The Federal Trade Commission's staff report released Wednesday on ways to improve online consumer privacy calls for the creation of a "do-not-track" system that would allow consumers to opt out of being tracked when surfing online.
The report, which was the result of round table discussions and other input, said consumers need more streamlined choices on whether information should be collected about them for advertising purposes. Currently, many companies track consumers' Web activities so ads can be targeted to them based on their preferences.
The staff report said consumers should have a "uniform and comprehensive" way to decide whether they want their activities to be tracked and suggested a "do not track" system would provide the most "practical" way to implement this.
"The most practical method of providing such universal choice would likely involve the placement of a persistent setting, similar to a cookie, on the consumer's browser signaling the consumer's choices about being tracked and receiving targeted ads," the report said. "Commission staff supports this approach, sometimes referred to as 'Do Not Track.'"
While a "do-not-track" system has been compared with the Do-Not-Call registry, the FTC staff recommended a different approach. The Do-not-call registry requires consumers to sign up on a list to opt out of receiving most telemarketing calls.
The FTC report, however, recommends that the do-not-track system should be a Web browser-based mechanism "through which consumers could make persistent choices." The report, however, said it wants comment on whether this system should include an option that allows consumers to allow for some information collection about them and to receive some types of advertising.
In addition, the report said a do-not-track system should not "undermine the benefits that online behavioral advertising has to offer, by funding online content and services and providing personalized advertisements that many consumers value."
The report said a do-not-track system could be implemented through legislation or "potentially through robust, enforceable self-regulation." Either way, the report said there must be an enforceable requirement that sites honor" a consumer's choice on whether to be tracked.
Some industry officials have argued that a do-not-call system would be difficult to implement.

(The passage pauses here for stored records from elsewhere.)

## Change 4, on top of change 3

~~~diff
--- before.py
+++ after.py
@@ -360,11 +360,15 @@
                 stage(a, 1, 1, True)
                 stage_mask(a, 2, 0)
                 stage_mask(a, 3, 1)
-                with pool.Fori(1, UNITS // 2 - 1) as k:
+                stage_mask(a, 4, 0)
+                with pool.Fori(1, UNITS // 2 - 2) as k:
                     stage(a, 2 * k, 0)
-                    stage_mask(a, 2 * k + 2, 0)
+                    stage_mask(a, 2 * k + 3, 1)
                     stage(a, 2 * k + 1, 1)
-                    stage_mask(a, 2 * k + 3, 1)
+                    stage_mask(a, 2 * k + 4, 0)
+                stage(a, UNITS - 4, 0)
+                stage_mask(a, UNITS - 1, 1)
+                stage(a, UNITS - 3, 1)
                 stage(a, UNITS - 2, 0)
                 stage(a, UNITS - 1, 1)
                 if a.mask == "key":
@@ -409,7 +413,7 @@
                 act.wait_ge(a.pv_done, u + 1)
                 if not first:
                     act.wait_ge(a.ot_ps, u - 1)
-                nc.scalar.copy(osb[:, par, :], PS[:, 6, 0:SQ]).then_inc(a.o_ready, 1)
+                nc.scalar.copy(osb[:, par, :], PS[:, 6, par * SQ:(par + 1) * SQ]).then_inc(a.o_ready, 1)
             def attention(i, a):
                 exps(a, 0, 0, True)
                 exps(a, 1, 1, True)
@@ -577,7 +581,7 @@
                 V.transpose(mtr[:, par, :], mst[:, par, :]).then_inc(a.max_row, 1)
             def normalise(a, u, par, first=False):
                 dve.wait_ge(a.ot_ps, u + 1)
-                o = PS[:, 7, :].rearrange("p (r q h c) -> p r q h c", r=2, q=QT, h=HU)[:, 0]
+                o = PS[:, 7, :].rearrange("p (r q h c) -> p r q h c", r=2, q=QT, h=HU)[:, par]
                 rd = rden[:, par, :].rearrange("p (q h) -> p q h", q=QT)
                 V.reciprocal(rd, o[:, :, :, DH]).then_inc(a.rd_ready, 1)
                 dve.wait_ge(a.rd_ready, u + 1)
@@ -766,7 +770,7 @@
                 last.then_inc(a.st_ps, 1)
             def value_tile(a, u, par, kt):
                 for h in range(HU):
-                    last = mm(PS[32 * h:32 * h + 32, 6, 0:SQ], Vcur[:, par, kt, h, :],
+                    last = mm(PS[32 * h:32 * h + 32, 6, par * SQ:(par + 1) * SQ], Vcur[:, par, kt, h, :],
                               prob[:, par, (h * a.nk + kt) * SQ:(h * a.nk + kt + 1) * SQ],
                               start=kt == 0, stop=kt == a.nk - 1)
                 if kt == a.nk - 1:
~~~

But David Vladeck, director of the FTC's Consumer Protection Bureau, said at a privacy conference Wednesday morning that the FTC believes such a system is technologically feasible.
The report argues that the current notice-and-choice and harm-based approaches to privacy protection have failed to keep track with technological changes. They said notice-and-choice has led to "long, incomprehensible privacy policies" that most consumers don't read and may not understand.
"While recent announcements of privacy innovations by a range of companies are encouraging, many companies - both online and offline - do not adequately address consumer privacy interests," the report argued. "Industry must do better. For every business, privacy should be a basic consideration - similar to keeping track of costs and revenues, or strategic planning."